According to a 2021 study, an estimated 70 million people worldwide are affected by epilepsy¹, making it one of the most common neurological diseases globally. The cause of a seizure is vaguely recognized as abnormal brain activity, and an absolute cure for it is yet to be discovered. However, interventions, such as prescription of anticonvulsant medications and brain surgery, are more common in managing seizures. Unfortunately, not all types of epilepsy can effectively benefit from these existing interventions. About one-third of the patients with epilepsy do not respond to the prescribed drugs, thus forming a condition called drug-resistant epilepsy¹.

Seizure is the result of irregular activities in brain tissue. Most of the time, abnormality starts in a specific (single/multiple zones) brain region. This zone is called the epileptogenic zone (EZ). Identification of EZ is crucial in case patients need brain surgery. The procedure involves measuring the high-frequency brain waves (≥80Hz) associated with irregular neuronal activity during a seizure. These frequencies are called high-frequency oscillations (HFOs), which are detected using a procedure known as stereoelectroencephalography (SEEG). Therefore, HFO is considered to be a biomarker for seizures.

Conventional SEEG is a minimally invasive technology where interpretation is made by simple visual inspection.
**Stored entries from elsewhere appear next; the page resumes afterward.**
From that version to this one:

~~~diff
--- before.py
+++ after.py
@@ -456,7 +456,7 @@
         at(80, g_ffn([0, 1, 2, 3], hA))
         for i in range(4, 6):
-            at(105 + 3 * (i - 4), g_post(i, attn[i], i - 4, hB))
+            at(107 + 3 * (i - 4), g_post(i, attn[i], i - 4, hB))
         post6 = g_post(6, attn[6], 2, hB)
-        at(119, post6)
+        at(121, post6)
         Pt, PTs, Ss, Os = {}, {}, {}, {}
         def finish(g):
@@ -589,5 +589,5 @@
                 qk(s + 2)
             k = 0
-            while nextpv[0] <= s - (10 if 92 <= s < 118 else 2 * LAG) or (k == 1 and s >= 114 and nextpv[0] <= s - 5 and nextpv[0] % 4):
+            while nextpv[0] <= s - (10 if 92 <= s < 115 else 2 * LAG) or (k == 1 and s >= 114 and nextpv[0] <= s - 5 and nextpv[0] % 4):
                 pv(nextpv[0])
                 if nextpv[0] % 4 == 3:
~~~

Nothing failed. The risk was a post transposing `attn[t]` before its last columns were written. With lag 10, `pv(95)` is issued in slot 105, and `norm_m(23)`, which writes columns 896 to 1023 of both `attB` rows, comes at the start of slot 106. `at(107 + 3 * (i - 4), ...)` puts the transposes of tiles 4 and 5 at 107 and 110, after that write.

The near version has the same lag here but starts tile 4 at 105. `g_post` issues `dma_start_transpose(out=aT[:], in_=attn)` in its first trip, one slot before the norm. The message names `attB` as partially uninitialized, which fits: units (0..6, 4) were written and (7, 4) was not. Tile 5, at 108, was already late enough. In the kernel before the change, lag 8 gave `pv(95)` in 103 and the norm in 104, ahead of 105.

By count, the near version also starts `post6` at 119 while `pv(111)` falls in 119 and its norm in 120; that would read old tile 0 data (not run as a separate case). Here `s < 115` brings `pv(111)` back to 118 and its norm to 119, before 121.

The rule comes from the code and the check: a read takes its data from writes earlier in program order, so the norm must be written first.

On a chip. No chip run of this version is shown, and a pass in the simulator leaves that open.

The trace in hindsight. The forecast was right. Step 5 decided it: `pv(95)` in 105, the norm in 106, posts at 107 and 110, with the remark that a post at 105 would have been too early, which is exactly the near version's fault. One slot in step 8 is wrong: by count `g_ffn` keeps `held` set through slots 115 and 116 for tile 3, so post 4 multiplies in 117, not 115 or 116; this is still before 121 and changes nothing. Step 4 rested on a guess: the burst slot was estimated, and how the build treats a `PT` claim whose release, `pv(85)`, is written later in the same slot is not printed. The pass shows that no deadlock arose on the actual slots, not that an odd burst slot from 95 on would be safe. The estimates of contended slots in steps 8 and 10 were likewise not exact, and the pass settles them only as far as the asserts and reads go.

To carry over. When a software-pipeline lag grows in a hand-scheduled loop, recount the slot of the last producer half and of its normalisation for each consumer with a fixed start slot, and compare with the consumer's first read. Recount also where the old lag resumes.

Often the lack of experience and expertise of the clinician leads to biasness or error in judgement. A research group at Taipei Medical University (TMU) came up with an innovative solution, Auto Segmentation App. for Predication of Arteriovenous Malformation (ASAP-Cerebral AVM), to control the limitations by using computer-assisted quantitative analysis. The innovation integrates the conventional diagnostic technique with artificial intelligence (AI) based analysis to produce a better and more reliable diagnosis.

In 2020, the ASAP-Cerebral AVM received its first international recognition by winning an award at the 14^th International Exhibition of Inventions in Warsaw, Poland. The innovation can automatically detect the site of vascular malformation in the brain tissue where the electrodes are to be inserted when attempting epilepsy intervention. Following the clinical preliminary verification completion, it also received its patent from China (I680744). This newly improved high precision pre-surgical intervention not only makes brain surgery safer for the patients, but its ability to reconstruct clinically accurate 3D brain structure promises to benefit a broad range of other brain-related diseases. Among its unique features are the potential to provide clear imaging beyond just the surface of the brain, instead, extending its mapping range to include the brain’s deep interiors, which were impossible under the conventional approach. Thus, clearly defining its application in neurodegenerative disease research and many more.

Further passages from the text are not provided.